Kristen Kaasbjerg wrote:
> Kristen Kaasbjerg wrote:
>> Anders Logg wrote:
>>
>>> On Mon, Feb 18, 2008 at 02:54:38PM +0100, Kristen Kaasbjerg wrote:
>>>
>>>> Anders Logg wrote:
>>>>
>>>>> On Mon, Feb 18, 2008 at 02:29:23PM +0100, Kristen Kaasbjerg wrote:
>>>>>
>>>>>> Anders Logg wrote:
>>>>>>
>>>>>>> On Mon, Feb 18, 2008 at 02:15:47PM +0100, Kristen Kaasbjerg wrote:
>>>>>>>
>>>>>>>> Anders Logg wrote:
>>>>>>>>
>>>>>>>>> Nice. The obvious thing would be to implement this in
>>>>>>>>> DiscreteFunction
>>>>>>>>> and map that to the function call
>>>>>>>>>
>>>>>>>>> virtual void Function::eval(real* values, const real* x) const;
>>>>>>>>>
>>>>>>>>> so that any Function (discrete, constant or user-defined) can be
>>>>>>>>> evaluated at an arbitrary point.
>>>>>>>>>
>>>>>>>>> It should be possible to implement this for any kind of
>>>>>>>>> element, and
>>>>>>>>> the code will look about the same as the code you have done
>>>>>>>>> for simple
>>>>>>>>> elements.
>>>>>>>>>
>>>>>>>>> We might add some kind of caching so that evaluation at multiple
>>>>>>>>> points that lie close to each other is efficient. (But maybe
>>>>>>>>> GTS is
>>>>>>>>> smart and handles this already.)
>>>>>>>>>
>>>>>>>>>
>>>>>>>> ok guys, I have made a dirty hack in the C++ Function class
>>>>>>>> in order to get the desired functionality. Looks very much like
>>>>>>>> Dags code. Could I ask you to take a quick look at it (see below)

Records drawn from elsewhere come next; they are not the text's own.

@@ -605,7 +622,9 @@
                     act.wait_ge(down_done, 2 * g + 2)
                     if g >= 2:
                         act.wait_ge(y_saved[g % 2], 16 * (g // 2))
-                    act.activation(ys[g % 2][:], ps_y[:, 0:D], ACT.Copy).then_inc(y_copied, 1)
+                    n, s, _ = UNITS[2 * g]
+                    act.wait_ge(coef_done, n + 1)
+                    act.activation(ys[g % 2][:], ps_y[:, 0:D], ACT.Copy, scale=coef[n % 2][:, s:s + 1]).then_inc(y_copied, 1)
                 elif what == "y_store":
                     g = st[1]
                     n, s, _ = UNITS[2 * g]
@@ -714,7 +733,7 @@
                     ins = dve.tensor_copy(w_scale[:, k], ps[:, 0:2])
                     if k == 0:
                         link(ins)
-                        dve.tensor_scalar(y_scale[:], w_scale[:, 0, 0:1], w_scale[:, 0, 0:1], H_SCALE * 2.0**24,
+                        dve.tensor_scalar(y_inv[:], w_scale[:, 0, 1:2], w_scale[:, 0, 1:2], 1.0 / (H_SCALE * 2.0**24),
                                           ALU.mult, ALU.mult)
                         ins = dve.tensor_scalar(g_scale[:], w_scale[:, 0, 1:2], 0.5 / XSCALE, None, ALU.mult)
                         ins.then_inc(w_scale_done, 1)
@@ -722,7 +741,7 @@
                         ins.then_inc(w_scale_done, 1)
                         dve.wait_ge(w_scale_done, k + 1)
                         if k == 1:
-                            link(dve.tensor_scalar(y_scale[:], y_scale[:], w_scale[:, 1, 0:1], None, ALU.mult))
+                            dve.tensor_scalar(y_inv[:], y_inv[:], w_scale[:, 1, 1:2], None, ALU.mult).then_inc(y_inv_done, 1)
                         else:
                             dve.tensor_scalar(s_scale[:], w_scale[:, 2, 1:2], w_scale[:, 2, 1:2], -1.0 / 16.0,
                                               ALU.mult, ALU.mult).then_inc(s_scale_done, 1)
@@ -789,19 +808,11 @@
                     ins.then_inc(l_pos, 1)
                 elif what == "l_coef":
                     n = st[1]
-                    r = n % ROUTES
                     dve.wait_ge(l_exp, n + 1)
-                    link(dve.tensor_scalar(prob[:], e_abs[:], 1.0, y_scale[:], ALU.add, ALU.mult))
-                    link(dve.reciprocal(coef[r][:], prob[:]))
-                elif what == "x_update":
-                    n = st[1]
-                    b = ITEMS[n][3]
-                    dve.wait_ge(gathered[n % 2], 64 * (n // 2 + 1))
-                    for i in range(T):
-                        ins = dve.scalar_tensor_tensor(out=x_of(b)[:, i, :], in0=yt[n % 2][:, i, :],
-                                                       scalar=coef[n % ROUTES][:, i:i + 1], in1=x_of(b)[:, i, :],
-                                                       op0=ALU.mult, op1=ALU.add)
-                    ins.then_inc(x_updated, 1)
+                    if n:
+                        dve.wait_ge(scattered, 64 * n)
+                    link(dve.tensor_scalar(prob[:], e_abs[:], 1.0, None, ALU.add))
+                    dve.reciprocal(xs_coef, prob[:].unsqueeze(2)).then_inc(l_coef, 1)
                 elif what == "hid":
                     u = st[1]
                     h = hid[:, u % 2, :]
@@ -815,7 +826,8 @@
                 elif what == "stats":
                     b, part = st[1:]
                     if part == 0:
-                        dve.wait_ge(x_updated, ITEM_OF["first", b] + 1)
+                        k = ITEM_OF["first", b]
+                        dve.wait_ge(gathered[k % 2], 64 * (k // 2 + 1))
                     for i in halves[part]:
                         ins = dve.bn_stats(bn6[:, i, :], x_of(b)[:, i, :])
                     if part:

>>>>>>>> to see if I have done anything alarming. So now both the cell
>>>>>>>> searching and the function evaluation can be done from python
>>>>>>>> (and perhaps be condensed into one function call if desired)
>>>>>>>> and it
>>>>>>>> seems to work.
>>>>>>>> Thanks for your help along the way.
>>>>>>>> Kristen
>>>>>>>>
>>>>>>>> -----------------------------------------------------------------------------------------------------------
>>>>>>>>
>>>>>>>>
>>>>>>>> void Function::my_eval(real* values, const real* x,
>>>>>>>> const ufc::cell& ufc_cell,
>>>>>>>> const ufc::finite_element& finite_element,
>>>>>>>> Cell& cell)
>>>>>>>> {
>>>>>>>> if (!f)
>>>>>>>> error("Function contains no data.");
>>>>>>>> //step #1: get expansion coefficient on the cell
>>>>>>>> uint n = finite_element.space_dimension();
>>>>>>>> real* coefficients = new real[n];
>>>>>>>> this->interpolate(coefficients,ufc_cell,finite_element,cell);
>>>>>>>>
>>>>>>>> //step #2: multiply with basis functions on the cell
>>>>>>>> real* basis_val = new real[finite_element.value_dimension(0)];
>>>>>>>> for(uint i=0; i<n; i++)
>>>>>>>> {
>>>>>>>> finite_element.evaluate_basis(i,basis_val,x,ufc_cell);
>>>>>>>> values[0] += basis_val[0]*coefficients[i];
>>>>>>>> }
>>>>>>>> }
>>>>>>>>
>>>>>>> Looks about right, but remember to delete the pointers coefficients
>>>>>>> and basis_val.
>>>>>>>
>>>>>>> Extending this to non-simple elements should be fairly simple. Add
>>>>>>> something like this:
>>>>>>>
>>>>>>> // Compute size of value (number of entries in tensor value)
>>>>>>> uint size = 1;
>>>>>>> for (uint i = 0; i < finite_element->value_rank(); i++)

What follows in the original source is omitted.